Ford's Jeff Bledsoe showed us how they perform durability testing on their newest transit van at their Dearborn test track. The catch? We were just along for the ride - no one was actually in the driver's seat. They're using an autonomous robotic system to save their drivers from having to endure the physical strain that comes from long hours of testing on rugged roads.
randyzeitvogel commented on July 23, 2014
Back in 1995 I worked on a project known as Chrysler's Automated Durability Road. We didn't have GPS for guidance, instead we followed wires in the ground and read RFID transponder unique IDs as we passed over them. We used what has now evolved into WiFi to communicate with the vehicles, and we had a base station that could coordinate the movements of more than one vehicle. During my tenure on the project, we managed to control two vehicle simultaneously for a short period of time.
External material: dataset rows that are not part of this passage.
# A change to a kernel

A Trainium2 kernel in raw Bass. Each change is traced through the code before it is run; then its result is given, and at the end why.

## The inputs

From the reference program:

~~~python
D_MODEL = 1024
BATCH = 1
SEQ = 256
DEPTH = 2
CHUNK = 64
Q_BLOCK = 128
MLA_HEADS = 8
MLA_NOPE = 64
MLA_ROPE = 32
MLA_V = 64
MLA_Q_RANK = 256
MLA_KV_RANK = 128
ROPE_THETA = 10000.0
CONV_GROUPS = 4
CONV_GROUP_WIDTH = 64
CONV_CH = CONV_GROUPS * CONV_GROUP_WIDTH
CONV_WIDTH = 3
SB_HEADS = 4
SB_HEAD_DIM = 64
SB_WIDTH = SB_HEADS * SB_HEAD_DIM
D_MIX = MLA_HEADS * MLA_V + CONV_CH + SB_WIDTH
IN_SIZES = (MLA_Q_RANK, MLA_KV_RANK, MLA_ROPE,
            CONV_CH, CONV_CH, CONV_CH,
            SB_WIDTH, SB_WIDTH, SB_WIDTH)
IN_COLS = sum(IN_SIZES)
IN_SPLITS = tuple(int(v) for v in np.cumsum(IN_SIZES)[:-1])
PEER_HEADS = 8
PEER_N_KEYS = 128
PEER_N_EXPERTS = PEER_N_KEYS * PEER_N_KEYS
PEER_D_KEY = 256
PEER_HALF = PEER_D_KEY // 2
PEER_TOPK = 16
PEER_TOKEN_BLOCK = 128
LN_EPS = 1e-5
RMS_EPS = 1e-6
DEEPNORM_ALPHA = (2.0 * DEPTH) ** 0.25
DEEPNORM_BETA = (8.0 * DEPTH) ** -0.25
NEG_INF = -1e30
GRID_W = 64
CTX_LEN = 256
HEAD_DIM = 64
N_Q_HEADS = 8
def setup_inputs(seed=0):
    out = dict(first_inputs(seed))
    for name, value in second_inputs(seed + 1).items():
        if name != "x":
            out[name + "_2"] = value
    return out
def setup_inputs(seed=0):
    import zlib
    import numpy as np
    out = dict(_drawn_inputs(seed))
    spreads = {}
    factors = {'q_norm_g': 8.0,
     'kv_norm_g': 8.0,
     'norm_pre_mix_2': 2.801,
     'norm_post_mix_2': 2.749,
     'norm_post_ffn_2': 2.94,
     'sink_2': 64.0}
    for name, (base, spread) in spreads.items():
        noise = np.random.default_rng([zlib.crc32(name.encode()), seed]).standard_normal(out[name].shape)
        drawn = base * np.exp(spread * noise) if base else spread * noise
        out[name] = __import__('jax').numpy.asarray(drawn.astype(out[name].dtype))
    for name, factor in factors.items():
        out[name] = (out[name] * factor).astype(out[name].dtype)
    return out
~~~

We could guide the cars from the apron on to the pave (very rough Belgian block road), and we could guide the trucks through the truck event lane. My tenure on the project was fairly short and I never saw the project actually go into 'production'. I know that we rattled a Dodge Intrepid badly enough that things began to leak and squeak in a couple of thousand miles. I heard through the grapevine that the electronics we used were also rattled to death by the vibration. It was also one of the most interesting projects that I have ever worked on, and here we are almost 20 years later and it is interesting to see how Ford did it.